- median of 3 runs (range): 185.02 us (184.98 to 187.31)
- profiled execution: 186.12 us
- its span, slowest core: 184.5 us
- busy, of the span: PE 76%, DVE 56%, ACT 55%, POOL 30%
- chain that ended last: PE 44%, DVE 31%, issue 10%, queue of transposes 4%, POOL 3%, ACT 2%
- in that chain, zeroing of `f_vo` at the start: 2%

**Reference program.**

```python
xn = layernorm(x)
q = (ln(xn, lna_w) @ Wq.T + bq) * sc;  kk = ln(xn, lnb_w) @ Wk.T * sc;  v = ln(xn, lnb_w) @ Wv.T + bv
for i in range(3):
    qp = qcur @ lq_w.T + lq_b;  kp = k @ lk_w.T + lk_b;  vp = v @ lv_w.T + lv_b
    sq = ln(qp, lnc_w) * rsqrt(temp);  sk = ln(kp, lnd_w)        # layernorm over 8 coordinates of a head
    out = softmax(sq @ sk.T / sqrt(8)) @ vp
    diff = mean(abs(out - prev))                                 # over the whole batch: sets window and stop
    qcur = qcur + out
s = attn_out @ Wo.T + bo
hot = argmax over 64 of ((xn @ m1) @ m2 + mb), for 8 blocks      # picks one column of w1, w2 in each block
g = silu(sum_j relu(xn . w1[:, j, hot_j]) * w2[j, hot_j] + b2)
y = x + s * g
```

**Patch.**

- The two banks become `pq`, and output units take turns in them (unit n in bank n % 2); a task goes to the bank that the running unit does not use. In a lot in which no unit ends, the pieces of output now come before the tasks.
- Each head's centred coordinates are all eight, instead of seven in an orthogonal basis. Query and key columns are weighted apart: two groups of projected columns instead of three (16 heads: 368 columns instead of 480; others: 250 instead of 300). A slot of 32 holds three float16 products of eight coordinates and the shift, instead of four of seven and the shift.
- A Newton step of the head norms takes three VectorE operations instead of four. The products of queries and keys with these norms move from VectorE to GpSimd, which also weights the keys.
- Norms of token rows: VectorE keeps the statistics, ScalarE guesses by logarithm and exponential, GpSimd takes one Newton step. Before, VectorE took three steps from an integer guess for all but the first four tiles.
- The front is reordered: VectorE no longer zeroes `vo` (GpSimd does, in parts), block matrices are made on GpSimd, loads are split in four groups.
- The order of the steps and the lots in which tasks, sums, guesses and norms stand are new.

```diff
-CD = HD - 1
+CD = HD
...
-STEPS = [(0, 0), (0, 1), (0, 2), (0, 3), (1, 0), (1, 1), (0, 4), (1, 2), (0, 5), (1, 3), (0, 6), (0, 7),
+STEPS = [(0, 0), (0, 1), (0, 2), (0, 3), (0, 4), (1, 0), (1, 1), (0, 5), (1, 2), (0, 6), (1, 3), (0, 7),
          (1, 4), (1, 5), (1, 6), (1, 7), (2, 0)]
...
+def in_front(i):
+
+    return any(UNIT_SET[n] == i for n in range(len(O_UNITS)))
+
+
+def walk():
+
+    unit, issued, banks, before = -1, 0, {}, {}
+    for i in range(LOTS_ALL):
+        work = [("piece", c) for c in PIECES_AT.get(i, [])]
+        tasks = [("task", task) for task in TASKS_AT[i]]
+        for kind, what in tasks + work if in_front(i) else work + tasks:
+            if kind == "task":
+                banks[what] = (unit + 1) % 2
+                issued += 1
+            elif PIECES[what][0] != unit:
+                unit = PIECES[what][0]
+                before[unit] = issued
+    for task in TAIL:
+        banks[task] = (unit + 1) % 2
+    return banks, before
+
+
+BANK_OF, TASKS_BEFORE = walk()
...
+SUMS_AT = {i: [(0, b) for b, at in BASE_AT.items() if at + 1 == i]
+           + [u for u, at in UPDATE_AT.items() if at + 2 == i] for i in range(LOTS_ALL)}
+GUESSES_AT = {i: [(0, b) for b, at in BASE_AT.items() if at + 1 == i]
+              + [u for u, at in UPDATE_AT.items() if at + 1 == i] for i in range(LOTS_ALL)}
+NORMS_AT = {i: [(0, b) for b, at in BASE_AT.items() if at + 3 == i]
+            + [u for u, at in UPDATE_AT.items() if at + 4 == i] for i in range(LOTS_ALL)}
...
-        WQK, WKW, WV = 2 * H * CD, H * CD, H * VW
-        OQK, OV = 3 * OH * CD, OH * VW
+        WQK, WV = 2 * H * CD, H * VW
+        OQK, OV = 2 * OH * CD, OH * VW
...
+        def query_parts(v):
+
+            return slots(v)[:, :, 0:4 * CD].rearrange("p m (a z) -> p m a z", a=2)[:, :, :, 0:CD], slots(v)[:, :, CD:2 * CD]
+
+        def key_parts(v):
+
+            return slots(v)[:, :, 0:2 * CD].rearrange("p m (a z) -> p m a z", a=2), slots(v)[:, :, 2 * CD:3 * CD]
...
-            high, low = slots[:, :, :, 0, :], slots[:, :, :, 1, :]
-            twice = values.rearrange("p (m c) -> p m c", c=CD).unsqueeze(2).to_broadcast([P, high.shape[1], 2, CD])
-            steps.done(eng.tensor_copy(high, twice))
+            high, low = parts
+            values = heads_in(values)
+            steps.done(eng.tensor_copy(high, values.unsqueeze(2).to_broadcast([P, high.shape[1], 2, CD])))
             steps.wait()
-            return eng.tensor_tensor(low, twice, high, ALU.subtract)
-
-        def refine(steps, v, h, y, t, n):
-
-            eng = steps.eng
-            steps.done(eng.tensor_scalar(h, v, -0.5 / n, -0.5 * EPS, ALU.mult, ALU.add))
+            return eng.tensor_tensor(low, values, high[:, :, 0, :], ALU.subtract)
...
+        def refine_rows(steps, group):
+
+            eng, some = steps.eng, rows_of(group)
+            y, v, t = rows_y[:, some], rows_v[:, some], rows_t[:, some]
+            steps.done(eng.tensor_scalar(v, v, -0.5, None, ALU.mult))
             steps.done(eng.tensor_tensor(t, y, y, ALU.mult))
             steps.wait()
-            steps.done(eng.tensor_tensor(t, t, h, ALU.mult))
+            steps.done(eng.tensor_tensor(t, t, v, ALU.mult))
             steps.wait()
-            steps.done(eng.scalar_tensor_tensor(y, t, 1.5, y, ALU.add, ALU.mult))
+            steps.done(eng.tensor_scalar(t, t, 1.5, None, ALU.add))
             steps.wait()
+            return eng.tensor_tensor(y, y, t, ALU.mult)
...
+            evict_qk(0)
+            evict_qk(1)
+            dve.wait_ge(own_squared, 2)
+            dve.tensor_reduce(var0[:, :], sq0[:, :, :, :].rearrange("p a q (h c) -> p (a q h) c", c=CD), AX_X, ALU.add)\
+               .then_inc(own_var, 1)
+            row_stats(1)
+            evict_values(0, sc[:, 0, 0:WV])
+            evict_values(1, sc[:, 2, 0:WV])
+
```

-- Activity --
In the records above, find every line with the word "instead" and copy it.

-- Written answer --
- Each head's centred coordinates are all eight, instead of seven in an orthogonal basis. Query and key columns are weighted apart: two groups of projected columns instead of three (16 heads: 368 columns instead of 480; others: 250 instead of 300). A slot of 32 holds three float16 products of eight coordinates and the shift, instead of four of seven and the shift.
- A Newton step of the head norms takes three VectorE operations instead of four. The products of queries and keys with these norms move from VectorE to GpSimd, which also weights the keys.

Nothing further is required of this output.